Opinion
NO. COA11-197
09-20-2011
Susan J. Hall, for petitioner-appellee mother. Ryan McKaig, for respondent-appellant father.
An unpublished opinion of the North Carolina Court of Appeals does not constitute controlling legal authority. Citation is disfavored, but may be permitted in accordance with the provisions of Rule 30(e)(3) of the North Carolina Rules of Appellate Procedure.
Cumberland County No. 10 JT 179
Appeal by respondent-father from order entered 10 November 2010 by Judge A. Elizabeth Keever in Cumberland County District Court. Heard in the Court of Appeals 29 August 2011.
Susan J. Hall, for petitioner-appellee mother.
Ryan McKaig, for respondent-appellant father.
MARTIN, Chief Judge.
Respondent appeals from the trial court's order terminating his parental rights as the father of the minor child, B.K.B.P., based on the ground of willful abandonment. After careful consideration, we affirm.
The minor child's mother ("petitioner") initiated proceedings to terminate respondent's parental rights by filing a juvenile petition on 31 March 2010 alleging abandonment of the child and failure to pay child support. The petition alleged that respondent had not had any contact with B.K.B.P. since approximately July 2004, and had not sent any gifts, cards, or support for him since 2004.
The matter came on for hearing on 14 and 15 September 2010. After hearing evidence in the adjudication phase of the hearing, the trial court found by clear, cogent, and convincing evidence that respondent willfully abandoned B.K.B.P. The court did not find that respondent failed to provide child support. The trial court then determined that termination of respondent's parental rights is in the best interests of B.K.B.P., and ordered that respondent's rights be terminated.
Respondent challenges the trial court's conclusion that he willfully abandoned B.K.B.P. as being unsupported by the evidence. In reviewing the court's order, we follow the following principles:
The standard of review in termination of parental rights cases is whether the findings of fact are supported by clear, cogent and convincing evidence and whether these findings, in turn, support the conclusions of law. We then consider, based on the grounds found for termination, whether the trial court abused its discretion in finding termination to be in the best interest of the child.In re Shepard, 162 N.C. App. 215, 221-22, 591 S.E.2d 1, 6 (citation and internal quotation marks omitted), disc. review denied, 358 N.C. 543, 599 S.E.2d 42 (2004).

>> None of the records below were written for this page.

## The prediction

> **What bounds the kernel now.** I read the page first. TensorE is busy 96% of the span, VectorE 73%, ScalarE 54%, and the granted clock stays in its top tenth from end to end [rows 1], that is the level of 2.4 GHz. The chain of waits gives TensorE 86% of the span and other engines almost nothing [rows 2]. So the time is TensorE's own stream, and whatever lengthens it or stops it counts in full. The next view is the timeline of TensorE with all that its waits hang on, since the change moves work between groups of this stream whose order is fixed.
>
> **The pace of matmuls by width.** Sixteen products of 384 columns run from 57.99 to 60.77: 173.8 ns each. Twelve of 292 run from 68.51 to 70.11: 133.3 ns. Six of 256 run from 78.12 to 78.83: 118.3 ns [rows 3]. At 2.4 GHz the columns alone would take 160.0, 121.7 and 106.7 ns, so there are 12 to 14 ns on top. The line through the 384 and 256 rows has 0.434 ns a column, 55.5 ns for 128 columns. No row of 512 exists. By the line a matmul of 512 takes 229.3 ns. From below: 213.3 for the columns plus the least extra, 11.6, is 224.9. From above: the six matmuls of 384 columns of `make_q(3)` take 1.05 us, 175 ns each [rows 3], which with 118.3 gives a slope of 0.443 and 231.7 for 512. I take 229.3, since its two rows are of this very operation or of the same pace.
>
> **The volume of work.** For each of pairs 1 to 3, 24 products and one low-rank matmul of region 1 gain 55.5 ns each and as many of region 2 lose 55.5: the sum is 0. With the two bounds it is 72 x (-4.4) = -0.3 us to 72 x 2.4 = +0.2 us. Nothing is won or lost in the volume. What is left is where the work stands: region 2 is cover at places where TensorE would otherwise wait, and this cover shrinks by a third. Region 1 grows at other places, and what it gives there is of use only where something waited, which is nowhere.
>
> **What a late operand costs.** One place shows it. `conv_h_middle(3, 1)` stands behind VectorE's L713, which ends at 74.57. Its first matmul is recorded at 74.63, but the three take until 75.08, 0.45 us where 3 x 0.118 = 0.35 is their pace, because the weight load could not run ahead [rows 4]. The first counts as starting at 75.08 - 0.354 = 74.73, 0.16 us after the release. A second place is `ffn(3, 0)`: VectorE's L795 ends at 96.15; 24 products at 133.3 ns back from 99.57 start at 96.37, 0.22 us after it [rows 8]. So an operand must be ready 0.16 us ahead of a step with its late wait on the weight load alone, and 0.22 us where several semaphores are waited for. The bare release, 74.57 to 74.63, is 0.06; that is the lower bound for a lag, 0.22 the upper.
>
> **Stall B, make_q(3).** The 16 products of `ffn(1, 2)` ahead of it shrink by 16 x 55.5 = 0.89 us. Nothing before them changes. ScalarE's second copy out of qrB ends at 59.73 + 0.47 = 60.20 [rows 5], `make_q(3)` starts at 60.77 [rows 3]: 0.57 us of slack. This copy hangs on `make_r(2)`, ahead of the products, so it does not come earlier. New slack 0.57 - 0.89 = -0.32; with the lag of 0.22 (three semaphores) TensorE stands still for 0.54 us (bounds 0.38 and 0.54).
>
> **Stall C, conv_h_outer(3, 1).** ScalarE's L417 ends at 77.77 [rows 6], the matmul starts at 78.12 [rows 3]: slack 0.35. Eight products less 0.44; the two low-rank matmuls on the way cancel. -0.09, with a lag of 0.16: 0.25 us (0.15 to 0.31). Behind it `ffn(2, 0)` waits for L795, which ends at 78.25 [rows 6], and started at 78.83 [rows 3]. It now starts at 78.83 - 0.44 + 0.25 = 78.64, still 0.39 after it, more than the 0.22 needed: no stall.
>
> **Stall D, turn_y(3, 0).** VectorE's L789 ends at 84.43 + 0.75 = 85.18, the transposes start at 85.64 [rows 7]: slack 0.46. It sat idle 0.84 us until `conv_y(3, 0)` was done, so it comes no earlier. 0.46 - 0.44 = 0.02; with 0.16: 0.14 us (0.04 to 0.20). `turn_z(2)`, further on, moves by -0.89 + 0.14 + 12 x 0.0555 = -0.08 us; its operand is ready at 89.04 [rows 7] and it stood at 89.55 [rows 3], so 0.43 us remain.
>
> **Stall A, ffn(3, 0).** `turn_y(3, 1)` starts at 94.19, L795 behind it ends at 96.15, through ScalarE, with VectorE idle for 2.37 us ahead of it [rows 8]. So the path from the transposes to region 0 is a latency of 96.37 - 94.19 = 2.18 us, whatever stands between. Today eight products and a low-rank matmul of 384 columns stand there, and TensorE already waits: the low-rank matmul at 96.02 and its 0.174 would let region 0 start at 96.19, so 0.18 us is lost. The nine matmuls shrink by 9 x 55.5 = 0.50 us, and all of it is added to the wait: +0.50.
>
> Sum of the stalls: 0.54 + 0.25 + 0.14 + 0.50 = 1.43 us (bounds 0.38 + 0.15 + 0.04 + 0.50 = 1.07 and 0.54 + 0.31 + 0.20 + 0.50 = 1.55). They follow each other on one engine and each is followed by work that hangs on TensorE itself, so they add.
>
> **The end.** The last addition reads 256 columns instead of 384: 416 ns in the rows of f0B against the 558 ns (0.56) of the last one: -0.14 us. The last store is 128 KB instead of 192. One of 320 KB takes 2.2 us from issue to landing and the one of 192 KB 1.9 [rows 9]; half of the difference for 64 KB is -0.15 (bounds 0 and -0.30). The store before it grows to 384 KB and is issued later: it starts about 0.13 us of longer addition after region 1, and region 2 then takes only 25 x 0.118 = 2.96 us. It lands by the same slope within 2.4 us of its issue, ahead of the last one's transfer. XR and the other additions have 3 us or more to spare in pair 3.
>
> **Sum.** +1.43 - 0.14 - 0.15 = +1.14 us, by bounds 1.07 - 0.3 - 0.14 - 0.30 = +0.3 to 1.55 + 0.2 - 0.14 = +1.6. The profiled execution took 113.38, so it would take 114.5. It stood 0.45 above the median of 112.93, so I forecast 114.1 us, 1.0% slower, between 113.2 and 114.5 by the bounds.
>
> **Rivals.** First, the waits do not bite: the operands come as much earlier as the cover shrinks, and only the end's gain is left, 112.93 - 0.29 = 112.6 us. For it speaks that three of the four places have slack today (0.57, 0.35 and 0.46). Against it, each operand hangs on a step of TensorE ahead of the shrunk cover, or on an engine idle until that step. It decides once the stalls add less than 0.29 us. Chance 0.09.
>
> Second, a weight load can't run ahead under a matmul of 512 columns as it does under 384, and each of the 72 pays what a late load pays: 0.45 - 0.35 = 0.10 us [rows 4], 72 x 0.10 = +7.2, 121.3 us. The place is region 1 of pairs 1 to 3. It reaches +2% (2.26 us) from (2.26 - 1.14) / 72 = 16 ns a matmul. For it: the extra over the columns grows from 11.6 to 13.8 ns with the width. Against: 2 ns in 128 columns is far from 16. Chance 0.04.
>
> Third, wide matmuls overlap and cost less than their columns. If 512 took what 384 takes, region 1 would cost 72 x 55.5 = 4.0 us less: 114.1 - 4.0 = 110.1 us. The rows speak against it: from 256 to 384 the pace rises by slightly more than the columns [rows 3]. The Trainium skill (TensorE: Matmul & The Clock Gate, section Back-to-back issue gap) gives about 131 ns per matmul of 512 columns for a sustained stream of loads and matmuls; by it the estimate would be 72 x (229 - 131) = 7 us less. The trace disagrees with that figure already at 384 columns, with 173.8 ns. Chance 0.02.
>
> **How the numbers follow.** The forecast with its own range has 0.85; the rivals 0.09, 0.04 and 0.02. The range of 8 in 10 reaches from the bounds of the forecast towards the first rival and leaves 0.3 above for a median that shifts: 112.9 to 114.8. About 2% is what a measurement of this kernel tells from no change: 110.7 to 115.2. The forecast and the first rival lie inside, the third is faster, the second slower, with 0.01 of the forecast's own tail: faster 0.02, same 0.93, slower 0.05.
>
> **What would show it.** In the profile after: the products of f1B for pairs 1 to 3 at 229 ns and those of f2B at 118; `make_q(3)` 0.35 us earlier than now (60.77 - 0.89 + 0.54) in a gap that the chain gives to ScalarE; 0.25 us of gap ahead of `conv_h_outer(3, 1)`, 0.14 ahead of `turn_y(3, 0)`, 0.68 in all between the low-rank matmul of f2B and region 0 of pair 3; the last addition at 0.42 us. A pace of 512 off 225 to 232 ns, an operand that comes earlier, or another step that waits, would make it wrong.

Termination of parental rights may be based on a finding that a "parent has willfully abandoned the juvenile for at least six consecutive months immediately preceding the filing of the petition or motion." N.C. Gen. Stat. § 7B-1111(a)(7) (2009). "Abandonment implies conduct on the part of the parent which manifests a willful determination to forego all parental duties and relinquish all parental claims to the child." In re Adoption of Searle, 82 N.C. App. 273, 275, 346 S.E.2d 511, 514 (1986). Willfulness denotes more than just intent; " there must also be purpose and deliberation." Id. "Whether a biological parent has a willful intent to abandon his child is a question of fact to be determined from the evidence." Id. at 276, 346 S.E.2d at 514.

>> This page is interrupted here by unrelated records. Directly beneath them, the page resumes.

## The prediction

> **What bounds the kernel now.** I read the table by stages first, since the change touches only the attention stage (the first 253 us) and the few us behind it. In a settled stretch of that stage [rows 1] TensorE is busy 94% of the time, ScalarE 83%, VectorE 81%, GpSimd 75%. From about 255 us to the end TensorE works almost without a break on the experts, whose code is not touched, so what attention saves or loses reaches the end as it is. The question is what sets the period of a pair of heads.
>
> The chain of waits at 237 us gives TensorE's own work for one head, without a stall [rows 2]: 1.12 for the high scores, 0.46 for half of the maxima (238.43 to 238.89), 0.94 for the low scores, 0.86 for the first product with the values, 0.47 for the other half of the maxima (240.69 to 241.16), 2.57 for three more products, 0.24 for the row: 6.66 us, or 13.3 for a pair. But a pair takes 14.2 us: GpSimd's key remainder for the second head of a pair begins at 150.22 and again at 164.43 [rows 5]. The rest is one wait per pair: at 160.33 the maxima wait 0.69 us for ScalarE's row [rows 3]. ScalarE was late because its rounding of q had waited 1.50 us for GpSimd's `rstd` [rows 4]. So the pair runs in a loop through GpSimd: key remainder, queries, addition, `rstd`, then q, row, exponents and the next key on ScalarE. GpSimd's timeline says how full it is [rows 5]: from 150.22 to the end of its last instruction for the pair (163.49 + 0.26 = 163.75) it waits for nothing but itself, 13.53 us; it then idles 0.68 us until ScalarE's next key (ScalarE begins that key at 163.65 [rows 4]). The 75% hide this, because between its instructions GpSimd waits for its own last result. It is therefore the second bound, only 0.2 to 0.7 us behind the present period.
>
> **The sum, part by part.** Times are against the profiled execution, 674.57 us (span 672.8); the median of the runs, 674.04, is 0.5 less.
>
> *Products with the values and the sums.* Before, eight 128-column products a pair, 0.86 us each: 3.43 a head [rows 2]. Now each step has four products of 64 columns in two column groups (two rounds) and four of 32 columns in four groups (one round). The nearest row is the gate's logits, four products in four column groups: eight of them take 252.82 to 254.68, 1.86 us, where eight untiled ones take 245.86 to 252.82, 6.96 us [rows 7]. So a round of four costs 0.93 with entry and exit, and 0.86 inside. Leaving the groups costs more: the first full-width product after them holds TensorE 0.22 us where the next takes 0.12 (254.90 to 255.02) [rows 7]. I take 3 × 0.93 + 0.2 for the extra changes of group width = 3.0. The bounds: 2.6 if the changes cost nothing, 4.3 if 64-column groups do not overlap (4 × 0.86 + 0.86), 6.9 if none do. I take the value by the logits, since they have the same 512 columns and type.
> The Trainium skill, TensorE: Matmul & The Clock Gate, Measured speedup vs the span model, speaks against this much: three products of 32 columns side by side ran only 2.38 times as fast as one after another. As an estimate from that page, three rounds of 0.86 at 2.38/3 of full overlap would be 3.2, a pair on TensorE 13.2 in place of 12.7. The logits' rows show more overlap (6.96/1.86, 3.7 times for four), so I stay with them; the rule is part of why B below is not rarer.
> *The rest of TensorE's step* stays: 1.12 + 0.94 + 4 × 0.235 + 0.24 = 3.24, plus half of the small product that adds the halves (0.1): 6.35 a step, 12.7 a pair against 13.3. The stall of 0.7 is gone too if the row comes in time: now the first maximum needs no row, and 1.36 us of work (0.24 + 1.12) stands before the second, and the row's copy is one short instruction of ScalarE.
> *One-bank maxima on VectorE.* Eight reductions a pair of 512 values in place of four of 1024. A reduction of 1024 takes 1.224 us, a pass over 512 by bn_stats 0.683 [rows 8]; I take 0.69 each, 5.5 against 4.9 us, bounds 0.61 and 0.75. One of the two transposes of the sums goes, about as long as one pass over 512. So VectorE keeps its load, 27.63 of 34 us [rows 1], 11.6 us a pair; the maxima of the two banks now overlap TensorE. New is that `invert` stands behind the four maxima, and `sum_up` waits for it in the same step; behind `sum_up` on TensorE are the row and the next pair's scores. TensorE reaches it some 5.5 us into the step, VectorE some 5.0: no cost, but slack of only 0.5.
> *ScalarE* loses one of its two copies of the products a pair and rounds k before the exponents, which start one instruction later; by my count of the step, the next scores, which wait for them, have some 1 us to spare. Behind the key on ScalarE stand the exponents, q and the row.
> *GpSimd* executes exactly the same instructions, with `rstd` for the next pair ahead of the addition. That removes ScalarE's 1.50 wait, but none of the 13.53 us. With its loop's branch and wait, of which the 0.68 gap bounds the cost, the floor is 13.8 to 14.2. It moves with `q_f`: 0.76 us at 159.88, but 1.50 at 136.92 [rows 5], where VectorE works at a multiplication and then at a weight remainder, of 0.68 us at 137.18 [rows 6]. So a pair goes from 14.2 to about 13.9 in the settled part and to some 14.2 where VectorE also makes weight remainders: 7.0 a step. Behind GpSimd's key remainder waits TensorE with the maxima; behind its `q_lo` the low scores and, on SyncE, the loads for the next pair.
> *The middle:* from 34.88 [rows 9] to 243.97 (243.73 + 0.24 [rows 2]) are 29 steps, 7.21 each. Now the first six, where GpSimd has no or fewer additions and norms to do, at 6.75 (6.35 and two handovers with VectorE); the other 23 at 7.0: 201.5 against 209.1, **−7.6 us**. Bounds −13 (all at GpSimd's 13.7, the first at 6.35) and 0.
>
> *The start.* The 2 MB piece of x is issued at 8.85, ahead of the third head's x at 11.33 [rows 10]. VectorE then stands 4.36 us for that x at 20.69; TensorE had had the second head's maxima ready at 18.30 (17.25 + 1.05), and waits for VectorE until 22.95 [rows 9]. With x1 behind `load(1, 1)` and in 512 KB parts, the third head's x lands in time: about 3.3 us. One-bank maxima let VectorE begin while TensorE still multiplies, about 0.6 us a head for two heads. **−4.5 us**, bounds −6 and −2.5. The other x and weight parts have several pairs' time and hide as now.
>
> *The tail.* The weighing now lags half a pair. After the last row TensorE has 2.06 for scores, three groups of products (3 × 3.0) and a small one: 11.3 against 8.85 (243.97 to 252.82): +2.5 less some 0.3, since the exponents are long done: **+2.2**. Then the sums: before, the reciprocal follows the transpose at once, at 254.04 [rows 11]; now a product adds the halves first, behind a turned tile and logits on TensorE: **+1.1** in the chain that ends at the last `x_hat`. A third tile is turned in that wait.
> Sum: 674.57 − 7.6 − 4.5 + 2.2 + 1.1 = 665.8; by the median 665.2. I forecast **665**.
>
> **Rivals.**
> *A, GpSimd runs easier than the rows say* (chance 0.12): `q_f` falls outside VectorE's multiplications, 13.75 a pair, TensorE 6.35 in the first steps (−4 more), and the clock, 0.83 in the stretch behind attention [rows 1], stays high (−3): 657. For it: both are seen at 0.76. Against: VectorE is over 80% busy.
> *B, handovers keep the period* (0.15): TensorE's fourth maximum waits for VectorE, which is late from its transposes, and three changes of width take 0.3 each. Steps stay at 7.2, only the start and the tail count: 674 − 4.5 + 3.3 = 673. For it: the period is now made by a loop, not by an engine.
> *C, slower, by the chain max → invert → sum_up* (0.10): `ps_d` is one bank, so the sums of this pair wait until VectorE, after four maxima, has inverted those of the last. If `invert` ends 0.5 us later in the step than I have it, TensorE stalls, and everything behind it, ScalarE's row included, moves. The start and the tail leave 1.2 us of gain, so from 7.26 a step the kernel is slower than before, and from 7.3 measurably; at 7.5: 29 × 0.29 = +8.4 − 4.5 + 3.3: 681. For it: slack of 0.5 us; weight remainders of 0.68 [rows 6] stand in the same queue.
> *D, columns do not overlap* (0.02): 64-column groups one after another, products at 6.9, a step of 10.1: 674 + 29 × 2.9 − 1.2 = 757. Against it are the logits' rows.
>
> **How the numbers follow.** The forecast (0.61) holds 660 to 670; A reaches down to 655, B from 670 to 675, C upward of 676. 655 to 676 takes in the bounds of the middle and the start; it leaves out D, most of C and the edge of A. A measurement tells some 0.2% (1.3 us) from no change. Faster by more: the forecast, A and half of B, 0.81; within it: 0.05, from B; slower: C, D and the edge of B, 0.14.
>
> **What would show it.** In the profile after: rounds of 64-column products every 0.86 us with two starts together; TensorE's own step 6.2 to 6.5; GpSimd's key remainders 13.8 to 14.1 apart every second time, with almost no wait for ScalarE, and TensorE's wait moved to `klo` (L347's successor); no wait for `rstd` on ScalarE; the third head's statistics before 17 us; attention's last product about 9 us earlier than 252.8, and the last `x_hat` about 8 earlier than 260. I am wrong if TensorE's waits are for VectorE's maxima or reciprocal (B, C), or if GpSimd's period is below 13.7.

The trial court made the following unchallenged findings of fact: at the time the child was born, the parties were living together in respondent's mother's house in Iowa, and respondent continued to assist with caring for the child after petitioner and the child moved out. The parties ended their relationship in the latter half of 2003, and petitioner began a relationship with her current husband ("petitioner's husband"), who was known to respondent. Petitioner's husband eventually joined the Air Force. Respondent continued to visit with the child and to provide some financial support at the end of 2003 into the beginning of 2004. Petitioner notified respondent that she and her husband would be moving, first to a temporary location, and then to another location after that. She did not give respondent a date, nor did she provide respondent with a new address. After petitioner moved out of Iowa, respondent filed a missing person's report with the police. Through that action, contact was made with petitioner's husband's parents, and respondent discovered petitioner had moved to Texas.

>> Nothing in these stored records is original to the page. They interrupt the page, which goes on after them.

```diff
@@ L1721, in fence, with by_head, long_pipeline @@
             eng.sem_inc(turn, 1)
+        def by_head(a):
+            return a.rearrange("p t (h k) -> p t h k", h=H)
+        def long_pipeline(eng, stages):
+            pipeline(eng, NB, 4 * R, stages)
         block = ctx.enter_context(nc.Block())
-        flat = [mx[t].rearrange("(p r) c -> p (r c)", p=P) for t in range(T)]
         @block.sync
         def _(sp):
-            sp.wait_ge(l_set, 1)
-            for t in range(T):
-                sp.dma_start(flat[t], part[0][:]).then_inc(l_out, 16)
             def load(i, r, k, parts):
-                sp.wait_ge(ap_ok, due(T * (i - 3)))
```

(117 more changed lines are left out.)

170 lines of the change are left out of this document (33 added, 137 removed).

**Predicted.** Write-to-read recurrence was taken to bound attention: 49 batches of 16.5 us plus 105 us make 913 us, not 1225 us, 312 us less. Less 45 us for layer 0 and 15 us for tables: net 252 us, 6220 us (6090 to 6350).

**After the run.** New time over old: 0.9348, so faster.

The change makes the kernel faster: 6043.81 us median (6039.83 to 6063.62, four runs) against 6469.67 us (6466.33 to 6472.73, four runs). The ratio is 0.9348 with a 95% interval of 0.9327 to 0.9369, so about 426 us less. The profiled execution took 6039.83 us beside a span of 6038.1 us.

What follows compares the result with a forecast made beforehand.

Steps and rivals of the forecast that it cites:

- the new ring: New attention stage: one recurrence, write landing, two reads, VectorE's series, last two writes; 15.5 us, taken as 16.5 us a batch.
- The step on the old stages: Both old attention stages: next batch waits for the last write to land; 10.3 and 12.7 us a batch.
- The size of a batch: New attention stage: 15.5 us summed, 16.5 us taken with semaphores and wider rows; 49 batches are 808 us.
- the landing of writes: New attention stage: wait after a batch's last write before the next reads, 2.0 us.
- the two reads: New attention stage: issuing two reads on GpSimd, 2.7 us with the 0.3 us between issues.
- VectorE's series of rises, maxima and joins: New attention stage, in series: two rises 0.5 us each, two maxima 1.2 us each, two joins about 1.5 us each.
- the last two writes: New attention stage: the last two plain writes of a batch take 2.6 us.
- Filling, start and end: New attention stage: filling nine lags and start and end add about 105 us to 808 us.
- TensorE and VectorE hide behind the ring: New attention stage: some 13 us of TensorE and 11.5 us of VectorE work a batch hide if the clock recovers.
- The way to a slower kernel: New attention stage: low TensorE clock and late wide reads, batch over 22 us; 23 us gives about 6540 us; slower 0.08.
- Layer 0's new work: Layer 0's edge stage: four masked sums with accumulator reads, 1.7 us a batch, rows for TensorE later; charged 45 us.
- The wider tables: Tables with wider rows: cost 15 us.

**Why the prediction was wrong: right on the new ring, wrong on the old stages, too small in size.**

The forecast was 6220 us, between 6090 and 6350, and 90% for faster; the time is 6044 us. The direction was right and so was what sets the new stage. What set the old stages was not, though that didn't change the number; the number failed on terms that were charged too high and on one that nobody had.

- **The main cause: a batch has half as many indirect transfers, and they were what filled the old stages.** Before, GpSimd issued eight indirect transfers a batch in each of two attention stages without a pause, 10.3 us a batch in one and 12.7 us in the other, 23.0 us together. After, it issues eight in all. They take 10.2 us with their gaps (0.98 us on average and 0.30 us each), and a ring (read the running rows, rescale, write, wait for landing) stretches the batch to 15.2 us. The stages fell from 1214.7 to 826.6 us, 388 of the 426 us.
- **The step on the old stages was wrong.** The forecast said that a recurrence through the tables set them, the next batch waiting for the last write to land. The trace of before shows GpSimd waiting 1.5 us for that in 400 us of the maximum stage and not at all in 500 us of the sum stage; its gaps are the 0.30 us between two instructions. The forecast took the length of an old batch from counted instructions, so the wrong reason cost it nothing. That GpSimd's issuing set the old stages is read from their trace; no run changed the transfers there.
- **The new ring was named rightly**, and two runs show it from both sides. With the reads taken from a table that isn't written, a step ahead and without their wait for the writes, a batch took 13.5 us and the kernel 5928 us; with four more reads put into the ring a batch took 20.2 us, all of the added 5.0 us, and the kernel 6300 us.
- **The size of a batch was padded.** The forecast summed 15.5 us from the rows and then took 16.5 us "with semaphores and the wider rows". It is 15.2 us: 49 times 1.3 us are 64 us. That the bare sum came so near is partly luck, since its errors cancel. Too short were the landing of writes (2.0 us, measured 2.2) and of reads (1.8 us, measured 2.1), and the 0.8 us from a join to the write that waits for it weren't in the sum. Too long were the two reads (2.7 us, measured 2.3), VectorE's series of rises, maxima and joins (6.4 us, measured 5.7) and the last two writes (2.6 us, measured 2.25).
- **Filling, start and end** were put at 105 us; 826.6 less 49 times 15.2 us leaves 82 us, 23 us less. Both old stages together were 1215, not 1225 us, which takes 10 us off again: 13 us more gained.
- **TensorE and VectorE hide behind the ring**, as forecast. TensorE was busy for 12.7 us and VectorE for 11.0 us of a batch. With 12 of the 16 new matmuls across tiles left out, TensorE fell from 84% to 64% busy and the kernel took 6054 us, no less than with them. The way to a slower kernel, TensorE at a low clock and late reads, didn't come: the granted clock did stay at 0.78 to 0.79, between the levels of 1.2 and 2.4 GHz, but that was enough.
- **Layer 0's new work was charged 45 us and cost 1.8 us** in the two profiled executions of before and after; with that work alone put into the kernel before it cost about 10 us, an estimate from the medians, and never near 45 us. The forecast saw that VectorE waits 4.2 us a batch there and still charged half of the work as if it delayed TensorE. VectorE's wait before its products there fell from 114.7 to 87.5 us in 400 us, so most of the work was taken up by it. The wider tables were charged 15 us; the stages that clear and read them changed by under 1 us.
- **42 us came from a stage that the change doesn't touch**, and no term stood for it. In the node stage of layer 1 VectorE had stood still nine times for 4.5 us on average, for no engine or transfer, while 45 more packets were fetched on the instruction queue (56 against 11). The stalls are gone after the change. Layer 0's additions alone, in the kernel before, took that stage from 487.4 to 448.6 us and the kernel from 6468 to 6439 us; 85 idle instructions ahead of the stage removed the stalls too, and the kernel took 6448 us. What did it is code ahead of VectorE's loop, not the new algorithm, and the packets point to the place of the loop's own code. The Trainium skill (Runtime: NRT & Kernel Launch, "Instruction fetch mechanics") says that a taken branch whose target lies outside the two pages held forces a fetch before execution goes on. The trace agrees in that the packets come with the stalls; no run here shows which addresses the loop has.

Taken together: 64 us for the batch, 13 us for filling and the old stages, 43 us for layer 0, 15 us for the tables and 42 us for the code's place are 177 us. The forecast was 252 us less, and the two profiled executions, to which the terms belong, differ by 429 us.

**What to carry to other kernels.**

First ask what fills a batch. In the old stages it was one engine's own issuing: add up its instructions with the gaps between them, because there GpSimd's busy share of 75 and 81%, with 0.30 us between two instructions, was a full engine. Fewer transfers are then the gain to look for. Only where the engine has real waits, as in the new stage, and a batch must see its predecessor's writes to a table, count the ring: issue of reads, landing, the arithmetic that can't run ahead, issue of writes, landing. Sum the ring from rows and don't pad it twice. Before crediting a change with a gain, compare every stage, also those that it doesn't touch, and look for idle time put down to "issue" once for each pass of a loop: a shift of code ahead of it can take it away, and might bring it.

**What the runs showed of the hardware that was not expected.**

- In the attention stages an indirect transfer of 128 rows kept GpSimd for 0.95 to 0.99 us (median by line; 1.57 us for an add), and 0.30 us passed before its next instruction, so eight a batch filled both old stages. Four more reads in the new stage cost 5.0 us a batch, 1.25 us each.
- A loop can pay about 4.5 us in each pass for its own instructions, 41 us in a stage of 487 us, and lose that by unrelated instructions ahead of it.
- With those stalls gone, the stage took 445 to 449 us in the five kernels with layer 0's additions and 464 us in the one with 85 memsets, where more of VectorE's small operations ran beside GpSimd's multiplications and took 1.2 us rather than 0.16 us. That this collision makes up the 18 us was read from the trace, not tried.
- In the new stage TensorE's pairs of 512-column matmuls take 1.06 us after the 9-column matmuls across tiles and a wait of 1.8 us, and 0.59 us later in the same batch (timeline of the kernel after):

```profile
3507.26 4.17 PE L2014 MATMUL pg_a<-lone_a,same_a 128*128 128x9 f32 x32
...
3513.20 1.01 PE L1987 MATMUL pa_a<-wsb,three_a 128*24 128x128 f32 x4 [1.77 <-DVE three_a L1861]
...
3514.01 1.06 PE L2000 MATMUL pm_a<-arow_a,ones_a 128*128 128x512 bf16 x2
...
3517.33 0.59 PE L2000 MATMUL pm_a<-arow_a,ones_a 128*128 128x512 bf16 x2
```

The trial court then found:
17. That Respondent did not follow up with [petitioner's husband's] parents. That Respondent attempted to make phone calls to the Petitioner. That the paternal grandmother, in trying to assist Respondent in locating the minor child, obtained from the local post office the Texas address for Petitioner through a former address forwarding service. That at that time they stopped looking for the minor child.Based on its findings of fact, the trial court concluded that respondent willfully abandoned B.K.B.P.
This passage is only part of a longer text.